When it comes to capturing attention, these ads have all been carefully selected to match their placements. Within the timeline, to try and stop a user scrolling past we’ve got the big and bold offer from a brand we all know of in Gillette. Given the nature of reels, where they’re usually short videos, a user is more open to allowing a clip to play out, making it perfect for a more upper-funnel brand awareness creative. The story placement, where users are used to seeing quick photos or snappy videos, uses the star power of an athlete to immediately resonate with an audience, before giving some snappy USPs and a trial to lure the audience in. 

How do we know what works best in each placement? Testing. It’s a relatively obvious point to make, but in a world where so much has changed over the past few years, testing is more important than ever. Analysing performance based on YoY figures is no longer accurate – we’ve had a pandemic, and are currently in the middle of a cost of living crisis, so now more so than ever we need to be ensuring we’re testing creative types and variants to understand what resonates best with our audiences. 

As advertisers, we can’t rest on our laurels and assume that the creative that’s worked well in the past is still what’s going to work now. User behaviour is ever-changing, so we always want to be working to generate fresh datasets from which to analyse performance.
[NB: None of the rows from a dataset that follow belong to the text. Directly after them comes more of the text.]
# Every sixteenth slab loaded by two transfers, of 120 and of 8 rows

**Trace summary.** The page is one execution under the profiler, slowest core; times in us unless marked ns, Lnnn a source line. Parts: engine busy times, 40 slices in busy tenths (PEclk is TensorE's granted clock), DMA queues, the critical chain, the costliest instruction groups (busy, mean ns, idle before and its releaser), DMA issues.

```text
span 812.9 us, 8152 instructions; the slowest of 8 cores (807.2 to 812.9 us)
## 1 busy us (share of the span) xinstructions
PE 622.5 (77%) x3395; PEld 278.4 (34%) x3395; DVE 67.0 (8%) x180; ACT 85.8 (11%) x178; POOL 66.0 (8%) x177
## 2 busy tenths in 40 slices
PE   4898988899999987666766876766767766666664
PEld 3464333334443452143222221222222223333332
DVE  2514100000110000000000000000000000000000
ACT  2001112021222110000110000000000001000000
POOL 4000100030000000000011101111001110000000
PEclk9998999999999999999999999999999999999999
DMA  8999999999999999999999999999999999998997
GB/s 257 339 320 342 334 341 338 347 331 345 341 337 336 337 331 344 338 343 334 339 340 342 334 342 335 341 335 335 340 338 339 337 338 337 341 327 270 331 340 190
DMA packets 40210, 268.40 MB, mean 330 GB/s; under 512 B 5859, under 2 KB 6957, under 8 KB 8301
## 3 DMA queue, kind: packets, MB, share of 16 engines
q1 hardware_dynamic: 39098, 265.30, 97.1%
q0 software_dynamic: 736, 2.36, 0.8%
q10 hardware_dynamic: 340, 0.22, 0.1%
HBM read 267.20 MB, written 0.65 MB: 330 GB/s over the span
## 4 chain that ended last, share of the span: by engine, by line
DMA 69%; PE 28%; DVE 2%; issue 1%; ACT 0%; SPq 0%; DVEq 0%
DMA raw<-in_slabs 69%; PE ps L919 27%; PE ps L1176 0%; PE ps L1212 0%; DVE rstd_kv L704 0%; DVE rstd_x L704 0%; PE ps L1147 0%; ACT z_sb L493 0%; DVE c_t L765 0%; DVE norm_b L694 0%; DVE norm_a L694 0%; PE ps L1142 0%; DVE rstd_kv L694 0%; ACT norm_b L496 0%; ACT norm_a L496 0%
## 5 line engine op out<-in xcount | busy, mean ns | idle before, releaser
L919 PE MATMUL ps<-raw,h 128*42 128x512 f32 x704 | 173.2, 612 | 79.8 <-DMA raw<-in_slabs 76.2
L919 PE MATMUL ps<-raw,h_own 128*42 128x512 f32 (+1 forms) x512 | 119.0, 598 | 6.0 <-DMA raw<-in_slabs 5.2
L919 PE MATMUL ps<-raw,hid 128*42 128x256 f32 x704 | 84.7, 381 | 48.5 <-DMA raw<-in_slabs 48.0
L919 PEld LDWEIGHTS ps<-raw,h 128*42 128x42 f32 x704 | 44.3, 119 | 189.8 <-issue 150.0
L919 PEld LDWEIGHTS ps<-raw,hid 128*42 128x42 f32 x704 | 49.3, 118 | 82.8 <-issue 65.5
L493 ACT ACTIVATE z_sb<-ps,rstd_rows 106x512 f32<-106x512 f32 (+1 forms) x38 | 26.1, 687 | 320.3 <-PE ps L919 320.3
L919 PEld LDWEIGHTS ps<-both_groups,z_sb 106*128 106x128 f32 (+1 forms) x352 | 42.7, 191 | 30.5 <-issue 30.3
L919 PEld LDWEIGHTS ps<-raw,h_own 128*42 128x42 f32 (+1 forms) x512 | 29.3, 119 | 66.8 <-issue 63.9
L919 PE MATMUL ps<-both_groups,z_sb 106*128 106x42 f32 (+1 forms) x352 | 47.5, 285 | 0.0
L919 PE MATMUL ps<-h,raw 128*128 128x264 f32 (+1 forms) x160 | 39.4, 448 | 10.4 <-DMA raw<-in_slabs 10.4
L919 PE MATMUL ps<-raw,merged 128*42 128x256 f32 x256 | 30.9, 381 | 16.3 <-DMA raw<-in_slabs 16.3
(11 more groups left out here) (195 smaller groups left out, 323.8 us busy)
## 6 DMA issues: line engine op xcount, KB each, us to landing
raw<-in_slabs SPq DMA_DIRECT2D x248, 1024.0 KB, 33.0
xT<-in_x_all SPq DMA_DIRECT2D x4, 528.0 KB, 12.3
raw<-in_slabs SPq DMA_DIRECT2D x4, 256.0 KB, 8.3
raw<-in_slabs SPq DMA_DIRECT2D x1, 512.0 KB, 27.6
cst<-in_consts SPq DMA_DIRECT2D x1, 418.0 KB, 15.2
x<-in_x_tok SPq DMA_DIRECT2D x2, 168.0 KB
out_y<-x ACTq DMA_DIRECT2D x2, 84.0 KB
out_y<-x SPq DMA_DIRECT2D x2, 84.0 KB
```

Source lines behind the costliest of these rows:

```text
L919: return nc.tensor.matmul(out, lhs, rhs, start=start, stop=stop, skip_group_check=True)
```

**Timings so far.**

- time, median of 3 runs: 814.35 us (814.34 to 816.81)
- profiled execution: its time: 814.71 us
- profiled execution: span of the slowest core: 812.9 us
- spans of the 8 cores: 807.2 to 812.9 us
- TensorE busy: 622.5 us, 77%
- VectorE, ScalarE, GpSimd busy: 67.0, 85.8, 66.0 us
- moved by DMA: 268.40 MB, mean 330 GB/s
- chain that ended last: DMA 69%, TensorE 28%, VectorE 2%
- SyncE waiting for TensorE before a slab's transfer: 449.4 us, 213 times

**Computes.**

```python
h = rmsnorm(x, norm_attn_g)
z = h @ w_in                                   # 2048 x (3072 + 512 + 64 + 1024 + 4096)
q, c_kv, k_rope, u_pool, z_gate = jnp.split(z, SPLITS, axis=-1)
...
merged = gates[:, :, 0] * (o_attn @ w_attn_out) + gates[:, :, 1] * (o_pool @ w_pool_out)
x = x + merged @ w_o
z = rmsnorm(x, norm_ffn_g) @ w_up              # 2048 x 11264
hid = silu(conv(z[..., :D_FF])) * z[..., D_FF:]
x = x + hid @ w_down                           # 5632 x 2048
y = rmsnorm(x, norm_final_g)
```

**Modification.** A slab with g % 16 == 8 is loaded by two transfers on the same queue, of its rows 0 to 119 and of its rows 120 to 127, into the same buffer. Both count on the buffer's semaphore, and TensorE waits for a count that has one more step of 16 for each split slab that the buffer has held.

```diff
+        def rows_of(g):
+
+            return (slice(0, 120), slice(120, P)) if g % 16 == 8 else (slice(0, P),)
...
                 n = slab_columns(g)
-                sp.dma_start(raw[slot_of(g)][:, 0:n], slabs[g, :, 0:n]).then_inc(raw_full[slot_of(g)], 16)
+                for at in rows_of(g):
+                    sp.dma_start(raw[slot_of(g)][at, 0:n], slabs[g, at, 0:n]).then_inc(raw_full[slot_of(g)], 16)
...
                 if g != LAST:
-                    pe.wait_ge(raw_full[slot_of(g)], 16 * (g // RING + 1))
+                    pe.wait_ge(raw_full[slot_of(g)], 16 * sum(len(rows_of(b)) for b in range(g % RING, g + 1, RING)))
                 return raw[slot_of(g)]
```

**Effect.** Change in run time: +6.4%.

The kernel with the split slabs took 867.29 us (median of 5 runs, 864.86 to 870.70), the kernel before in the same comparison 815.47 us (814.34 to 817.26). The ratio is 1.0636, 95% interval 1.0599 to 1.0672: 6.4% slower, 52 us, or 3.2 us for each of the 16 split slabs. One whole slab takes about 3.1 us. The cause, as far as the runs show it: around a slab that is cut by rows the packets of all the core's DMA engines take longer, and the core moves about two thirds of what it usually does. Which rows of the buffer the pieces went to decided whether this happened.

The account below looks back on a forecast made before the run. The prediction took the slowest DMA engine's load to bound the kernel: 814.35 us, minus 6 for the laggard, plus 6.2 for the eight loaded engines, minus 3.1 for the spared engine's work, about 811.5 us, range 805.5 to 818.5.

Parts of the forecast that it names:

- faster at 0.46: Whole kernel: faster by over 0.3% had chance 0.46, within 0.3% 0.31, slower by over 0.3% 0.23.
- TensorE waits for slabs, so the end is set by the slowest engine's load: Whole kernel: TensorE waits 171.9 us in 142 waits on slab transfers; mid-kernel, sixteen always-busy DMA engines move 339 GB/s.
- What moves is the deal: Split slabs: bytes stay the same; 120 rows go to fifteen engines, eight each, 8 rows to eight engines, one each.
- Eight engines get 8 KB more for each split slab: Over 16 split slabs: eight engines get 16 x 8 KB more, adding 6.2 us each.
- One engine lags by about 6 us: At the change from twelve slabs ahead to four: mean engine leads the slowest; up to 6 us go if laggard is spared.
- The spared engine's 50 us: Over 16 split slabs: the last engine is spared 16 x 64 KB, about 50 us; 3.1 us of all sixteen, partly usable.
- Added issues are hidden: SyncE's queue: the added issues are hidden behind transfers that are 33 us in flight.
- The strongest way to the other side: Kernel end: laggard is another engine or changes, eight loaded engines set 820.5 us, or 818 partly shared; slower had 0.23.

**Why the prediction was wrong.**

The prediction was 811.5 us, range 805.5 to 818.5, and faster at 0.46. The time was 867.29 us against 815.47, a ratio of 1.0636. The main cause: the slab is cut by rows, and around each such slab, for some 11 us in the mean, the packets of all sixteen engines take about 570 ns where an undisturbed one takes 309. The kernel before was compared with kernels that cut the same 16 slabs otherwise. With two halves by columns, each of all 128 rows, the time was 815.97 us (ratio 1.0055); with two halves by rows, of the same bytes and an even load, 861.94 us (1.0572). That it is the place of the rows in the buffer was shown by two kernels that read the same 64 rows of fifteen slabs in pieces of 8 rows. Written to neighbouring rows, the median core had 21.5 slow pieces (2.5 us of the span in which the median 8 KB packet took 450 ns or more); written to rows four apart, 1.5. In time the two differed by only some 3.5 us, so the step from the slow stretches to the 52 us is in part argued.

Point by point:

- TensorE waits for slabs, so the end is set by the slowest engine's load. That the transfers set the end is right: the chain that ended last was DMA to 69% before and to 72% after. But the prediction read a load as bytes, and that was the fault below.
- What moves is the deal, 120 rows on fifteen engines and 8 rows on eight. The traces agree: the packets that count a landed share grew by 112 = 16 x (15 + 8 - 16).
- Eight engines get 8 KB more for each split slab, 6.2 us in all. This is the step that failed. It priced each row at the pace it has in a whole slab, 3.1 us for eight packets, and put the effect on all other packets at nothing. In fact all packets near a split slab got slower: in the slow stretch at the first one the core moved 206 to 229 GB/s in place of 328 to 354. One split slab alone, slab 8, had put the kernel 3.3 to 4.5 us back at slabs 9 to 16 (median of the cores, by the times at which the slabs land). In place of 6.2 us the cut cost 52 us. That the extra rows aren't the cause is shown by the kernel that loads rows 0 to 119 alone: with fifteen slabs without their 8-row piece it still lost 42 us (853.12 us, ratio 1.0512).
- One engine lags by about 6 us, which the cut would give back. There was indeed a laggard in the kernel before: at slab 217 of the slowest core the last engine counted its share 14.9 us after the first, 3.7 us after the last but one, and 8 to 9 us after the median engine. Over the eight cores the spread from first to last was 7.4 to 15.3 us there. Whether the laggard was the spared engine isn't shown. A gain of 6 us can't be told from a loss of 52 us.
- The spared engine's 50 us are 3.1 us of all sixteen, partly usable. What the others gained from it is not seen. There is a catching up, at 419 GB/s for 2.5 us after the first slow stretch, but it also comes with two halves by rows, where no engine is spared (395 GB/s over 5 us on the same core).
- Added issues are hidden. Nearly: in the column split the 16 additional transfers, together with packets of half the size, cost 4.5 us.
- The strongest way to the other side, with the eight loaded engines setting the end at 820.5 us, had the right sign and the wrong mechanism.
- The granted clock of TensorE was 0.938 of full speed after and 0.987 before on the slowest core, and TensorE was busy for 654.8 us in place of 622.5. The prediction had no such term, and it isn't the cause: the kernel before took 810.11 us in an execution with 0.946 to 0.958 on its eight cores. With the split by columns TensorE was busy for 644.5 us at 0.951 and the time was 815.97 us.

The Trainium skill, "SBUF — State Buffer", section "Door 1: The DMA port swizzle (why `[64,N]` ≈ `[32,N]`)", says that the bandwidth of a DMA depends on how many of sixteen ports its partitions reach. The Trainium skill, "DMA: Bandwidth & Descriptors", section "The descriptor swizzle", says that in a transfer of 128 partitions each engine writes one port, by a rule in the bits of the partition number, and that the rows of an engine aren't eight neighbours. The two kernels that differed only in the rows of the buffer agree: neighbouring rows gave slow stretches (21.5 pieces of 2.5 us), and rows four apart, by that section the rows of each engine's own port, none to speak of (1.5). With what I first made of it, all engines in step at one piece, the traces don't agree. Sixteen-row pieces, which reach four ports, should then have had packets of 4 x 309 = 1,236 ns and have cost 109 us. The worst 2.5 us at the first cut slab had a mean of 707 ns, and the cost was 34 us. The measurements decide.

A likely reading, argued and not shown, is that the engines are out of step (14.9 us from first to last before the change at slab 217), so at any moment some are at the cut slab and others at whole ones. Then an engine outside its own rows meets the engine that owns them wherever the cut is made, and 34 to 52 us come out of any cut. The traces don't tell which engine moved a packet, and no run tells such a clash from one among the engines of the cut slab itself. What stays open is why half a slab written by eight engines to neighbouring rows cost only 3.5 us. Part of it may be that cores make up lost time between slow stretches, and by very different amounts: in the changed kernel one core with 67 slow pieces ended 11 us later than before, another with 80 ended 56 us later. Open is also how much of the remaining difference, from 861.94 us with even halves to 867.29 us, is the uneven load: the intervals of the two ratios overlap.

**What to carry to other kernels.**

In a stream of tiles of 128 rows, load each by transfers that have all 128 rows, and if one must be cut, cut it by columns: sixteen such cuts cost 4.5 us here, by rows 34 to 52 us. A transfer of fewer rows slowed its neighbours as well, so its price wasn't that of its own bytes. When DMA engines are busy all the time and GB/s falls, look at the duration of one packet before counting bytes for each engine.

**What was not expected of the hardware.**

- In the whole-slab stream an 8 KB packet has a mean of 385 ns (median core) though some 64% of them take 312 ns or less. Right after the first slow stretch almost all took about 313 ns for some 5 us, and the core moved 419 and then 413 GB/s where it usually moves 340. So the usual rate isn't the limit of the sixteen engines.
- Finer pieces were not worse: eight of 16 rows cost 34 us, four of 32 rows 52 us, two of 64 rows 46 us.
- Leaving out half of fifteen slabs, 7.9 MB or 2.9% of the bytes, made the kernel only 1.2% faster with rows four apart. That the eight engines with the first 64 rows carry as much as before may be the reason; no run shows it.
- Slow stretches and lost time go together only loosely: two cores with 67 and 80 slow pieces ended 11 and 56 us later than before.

First-party audience data is more important than ever as we transition to a cookieless world. As we’ve established, people are more and more concerned about data privacy and that’s only going to continue growing, making third party audiences less impactful. 

The most powerful thing you can do is make sure that you’re building first-party audiences

Having your own data sets, nicely granulated, allows you to deliver bespoke messaging to users at differing points of their journey. This should already be an important consideration within any business, but it’s more important than ever that we align these with our paid media strategies to ensure we’re able to granularly target users and ensure we’re serving highly relevant, impactful ads at the correct stage of consideration for a user.